* **About this exercise**
From the records below, take each line where the string "inputs" shows up and copy it.

* **Data records**
□ □ □ □
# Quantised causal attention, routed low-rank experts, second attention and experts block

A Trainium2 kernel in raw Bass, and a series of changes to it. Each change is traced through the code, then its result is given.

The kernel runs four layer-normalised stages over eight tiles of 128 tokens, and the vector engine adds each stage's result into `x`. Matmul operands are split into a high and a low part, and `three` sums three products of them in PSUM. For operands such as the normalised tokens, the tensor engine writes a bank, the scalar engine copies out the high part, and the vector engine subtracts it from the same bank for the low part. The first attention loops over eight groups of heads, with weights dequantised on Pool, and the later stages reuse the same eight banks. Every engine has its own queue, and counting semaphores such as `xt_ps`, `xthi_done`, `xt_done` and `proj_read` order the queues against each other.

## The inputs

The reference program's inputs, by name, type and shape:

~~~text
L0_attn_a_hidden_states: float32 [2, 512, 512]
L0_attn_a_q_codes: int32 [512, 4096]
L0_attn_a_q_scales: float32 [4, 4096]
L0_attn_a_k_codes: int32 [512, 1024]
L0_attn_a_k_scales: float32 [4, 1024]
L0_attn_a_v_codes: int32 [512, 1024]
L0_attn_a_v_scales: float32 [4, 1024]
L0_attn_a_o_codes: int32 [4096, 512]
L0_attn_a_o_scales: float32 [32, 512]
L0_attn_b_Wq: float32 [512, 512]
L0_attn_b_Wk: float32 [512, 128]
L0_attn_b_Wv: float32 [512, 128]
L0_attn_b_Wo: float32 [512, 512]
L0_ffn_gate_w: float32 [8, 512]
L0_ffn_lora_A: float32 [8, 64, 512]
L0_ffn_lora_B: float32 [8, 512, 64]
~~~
□ □ □ □
* **Answer box**
## The inputs
The reference program's inputs, by name, type and shape:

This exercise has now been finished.